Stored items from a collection
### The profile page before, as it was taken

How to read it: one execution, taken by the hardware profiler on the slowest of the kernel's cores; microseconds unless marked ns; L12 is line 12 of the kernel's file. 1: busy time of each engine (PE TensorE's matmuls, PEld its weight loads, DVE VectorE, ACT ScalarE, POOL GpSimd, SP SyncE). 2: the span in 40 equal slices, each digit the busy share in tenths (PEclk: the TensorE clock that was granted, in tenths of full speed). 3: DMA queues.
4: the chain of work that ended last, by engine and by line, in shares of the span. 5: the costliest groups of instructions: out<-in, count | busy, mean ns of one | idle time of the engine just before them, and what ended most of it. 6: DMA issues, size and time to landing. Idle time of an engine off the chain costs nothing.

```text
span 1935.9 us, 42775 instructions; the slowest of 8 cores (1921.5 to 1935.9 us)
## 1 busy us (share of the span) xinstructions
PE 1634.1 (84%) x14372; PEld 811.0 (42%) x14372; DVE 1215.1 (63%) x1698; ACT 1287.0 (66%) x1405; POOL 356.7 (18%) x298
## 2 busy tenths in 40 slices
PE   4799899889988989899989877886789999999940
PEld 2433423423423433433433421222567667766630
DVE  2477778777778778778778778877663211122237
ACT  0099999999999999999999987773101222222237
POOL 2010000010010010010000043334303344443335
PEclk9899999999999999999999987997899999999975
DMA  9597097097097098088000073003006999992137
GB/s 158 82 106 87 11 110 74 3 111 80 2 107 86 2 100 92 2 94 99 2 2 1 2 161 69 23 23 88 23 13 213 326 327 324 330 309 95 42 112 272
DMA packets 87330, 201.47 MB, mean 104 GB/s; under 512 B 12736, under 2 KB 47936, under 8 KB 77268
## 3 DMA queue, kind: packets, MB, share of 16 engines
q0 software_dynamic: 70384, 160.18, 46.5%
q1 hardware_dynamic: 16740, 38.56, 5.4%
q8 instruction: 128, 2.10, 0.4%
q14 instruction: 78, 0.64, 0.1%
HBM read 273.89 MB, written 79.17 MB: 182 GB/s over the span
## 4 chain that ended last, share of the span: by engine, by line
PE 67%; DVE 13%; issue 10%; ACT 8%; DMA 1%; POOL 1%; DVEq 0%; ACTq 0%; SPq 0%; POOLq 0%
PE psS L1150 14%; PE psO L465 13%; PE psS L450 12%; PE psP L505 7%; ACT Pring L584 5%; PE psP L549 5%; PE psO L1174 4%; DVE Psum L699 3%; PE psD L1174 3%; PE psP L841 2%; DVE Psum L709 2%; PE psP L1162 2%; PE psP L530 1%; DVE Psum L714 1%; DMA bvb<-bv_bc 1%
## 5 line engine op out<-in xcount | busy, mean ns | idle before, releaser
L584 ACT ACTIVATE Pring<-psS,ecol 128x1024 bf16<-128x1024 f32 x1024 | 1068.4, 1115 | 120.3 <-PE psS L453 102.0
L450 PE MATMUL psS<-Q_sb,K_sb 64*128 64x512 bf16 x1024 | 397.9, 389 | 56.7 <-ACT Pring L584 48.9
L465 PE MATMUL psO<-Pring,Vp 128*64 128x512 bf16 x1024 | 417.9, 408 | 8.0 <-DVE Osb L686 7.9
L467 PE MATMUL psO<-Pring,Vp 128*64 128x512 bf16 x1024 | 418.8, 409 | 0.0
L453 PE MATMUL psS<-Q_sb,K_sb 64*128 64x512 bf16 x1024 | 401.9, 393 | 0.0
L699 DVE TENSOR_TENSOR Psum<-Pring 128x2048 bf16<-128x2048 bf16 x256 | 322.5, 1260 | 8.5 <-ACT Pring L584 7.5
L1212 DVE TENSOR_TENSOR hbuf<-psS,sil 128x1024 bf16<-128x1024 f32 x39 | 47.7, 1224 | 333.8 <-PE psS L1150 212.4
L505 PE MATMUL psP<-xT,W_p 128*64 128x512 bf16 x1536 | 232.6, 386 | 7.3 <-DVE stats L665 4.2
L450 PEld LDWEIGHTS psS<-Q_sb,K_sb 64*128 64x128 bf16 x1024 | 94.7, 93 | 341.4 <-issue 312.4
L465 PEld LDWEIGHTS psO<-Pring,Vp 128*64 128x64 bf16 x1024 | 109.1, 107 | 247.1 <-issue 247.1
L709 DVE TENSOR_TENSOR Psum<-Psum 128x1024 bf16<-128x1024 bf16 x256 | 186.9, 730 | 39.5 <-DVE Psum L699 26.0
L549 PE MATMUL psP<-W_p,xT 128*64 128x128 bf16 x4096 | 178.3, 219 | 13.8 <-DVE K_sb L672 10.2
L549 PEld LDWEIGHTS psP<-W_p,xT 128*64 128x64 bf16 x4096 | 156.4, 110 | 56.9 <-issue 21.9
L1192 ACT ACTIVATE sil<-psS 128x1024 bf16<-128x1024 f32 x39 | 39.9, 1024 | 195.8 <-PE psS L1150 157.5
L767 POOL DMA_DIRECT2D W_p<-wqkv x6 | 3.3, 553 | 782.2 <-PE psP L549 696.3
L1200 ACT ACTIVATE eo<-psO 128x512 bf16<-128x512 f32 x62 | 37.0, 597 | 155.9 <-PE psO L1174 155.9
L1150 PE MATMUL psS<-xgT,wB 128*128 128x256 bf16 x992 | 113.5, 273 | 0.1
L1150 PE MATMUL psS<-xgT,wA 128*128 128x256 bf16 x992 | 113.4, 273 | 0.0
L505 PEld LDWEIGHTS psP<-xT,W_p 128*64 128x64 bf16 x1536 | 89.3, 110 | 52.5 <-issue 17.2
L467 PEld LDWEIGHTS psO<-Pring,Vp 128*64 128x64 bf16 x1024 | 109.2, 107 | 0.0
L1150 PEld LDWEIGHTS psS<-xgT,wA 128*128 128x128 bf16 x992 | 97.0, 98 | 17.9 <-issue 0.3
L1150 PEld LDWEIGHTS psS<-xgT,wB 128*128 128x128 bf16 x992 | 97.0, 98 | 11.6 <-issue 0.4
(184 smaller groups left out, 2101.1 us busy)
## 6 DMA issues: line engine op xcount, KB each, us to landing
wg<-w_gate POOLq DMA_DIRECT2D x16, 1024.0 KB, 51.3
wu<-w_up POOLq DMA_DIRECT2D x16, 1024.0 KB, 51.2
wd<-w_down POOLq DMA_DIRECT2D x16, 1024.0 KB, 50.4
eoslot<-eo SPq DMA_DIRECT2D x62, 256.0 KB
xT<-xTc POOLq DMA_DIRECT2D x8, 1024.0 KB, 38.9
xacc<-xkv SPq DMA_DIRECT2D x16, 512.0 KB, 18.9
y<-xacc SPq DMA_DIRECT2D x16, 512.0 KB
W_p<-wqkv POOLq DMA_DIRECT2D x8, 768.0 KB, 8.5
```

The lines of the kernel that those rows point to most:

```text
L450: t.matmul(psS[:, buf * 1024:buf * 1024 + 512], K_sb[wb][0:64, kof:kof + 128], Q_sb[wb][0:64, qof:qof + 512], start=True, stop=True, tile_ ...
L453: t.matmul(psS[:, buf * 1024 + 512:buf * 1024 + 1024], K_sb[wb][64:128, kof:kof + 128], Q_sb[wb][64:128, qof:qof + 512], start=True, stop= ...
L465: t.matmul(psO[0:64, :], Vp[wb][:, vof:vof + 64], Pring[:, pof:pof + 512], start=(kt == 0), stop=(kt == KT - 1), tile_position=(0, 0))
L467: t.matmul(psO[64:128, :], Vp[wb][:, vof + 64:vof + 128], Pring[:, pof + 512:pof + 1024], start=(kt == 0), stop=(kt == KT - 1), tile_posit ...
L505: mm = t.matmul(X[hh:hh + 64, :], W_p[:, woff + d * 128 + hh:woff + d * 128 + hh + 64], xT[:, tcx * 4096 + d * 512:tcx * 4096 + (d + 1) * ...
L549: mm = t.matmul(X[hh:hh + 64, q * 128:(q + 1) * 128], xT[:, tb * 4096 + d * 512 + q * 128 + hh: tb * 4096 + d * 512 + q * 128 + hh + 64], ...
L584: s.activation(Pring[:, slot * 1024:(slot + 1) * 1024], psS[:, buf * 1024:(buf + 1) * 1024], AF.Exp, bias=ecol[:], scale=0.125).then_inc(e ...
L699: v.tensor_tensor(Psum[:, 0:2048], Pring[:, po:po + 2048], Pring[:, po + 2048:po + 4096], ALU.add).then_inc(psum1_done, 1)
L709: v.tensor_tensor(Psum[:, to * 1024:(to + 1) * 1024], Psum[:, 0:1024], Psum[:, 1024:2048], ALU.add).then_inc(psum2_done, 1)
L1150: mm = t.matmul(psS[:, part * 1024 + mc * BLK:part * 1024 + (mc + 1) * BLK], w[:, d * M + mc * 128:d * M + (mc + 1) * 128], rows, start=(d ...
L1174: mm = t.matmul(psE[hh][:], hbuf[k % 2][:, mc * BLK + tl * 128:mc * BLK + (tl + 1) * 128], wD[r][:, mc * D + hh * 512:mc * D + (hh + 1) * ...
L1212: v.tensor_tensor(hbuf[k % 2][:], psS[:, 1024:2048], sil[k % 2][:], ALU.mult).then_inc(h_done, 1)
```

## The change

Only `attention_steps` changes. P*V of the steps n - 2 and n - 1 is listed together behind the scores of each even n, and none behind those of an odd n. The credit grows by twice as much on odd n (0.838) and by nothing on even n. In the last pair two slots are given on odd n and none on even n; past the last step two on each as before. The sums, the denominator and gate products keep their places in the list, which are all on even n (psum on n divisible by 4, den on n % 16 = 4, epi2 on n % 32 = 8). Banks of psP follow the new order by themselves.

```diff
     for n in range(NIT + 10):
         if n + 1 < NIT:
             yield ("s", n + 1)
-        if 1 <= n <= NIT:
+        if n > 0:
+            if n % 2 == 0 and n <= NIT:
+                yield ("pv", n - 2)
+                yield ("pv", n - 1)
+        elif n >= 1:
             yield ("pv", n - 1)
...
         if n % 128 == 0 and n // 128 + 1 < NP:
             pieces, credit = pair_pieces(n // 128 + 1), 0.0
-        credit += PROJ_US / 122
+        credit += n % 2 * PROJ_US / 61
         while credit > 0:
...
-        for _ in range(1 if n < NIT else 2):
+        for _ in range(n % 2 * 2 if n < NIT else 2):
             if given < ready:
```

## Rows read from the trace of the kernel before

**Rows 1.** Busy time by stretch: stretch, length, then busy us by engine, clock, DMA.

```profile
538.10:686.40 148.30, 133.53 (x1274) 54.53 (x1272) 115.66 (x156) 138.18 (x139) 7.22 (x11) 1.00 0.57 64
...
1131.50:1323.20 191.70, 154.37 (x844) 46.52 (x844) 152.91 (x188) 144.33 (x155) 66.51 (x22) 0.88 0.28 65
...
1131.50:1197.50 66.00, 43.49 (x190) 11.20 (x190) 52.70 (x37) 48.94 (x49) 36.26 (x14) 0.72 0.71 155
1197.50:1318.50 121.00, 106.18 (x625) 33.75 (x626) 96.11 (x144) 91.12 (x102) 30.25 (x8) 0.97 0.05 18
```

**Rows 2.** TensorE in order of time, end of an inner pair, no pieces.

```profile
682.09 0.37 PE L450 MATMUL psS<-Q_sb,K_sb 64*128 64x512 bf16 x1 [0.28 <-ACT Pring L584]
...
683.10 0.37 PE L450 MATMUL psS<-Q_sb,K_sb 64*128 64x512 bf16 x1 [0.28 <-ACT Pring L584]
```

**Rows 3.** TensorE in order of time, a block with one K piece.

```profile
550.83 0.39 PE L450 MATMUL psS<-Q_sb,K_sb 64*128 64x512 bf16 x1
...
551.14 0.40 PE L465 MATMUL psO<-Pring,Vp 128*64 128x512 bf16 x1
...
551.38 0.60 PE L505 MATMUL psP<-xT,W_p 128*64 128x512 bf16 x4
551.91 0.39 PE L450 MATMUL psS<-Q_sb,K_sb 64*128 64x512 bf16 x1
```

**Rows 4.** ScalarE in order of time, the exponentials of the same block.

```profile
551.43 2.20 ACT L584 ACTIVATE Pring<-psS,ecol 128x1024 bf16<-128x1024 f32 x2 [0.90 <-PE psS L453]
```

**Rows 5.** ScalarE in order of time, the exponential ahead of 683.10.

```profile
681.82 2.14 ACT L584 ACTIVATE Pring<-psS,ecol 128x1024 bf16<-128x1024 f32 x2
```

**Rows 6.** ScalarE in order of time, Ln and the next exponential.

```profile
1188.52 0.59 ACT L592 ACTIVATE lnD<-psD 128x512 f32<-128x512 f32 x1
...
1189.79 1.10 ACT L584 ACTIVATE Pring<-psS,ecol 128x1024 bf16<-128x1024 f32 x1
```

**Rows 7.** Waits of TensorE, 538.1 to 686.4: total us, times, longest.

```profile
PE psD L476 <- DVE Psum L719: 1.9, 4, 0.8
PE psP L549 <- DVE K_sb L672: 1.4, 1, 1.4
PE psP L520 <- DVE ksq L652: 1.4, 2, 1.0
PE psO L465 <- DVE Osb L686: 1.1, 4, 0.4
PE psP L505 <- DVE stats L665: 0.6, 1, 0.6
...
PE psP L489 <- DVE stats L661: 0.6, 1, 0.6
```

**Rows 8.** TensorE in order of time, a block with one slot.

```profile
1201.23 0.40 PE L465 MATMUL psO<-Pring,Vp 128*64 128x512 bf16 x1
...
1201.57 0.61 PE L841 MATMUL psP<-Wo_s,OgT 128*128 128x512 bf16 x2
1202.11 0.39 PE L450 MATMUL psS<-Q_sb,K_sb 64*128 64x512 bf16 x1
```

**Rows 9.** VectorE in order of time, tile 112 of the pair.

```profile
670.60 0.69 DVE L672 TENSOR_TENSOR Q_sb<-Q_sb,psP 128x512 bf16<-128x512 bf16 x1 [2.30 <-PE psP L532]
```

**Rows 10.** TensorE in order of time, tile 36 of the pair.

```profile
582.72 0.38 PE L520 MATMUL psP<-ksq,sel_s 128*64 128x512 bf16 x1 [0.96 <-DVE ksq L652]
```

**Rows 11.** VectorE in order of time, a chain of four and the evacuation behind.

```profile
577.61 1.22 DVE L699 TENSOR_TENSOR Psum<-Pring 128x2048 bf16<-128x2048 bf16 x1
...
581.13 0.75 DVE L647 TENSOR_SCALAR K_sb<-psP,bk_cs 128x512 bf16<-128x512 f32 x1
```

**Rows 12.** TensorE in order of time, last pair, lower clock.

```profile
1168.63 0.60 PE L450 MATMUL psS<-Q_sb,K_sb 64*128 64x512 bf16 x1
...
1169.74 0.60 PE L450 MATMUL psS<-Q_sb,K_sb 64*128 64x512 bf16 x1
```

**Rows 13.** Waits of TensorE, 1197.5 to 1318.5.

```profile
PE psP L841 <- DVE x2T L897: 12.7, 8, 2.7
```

_Action item_
Work through the data above and give the number of lines in which "idle" appears; add nothing else.

_Solved problem_
2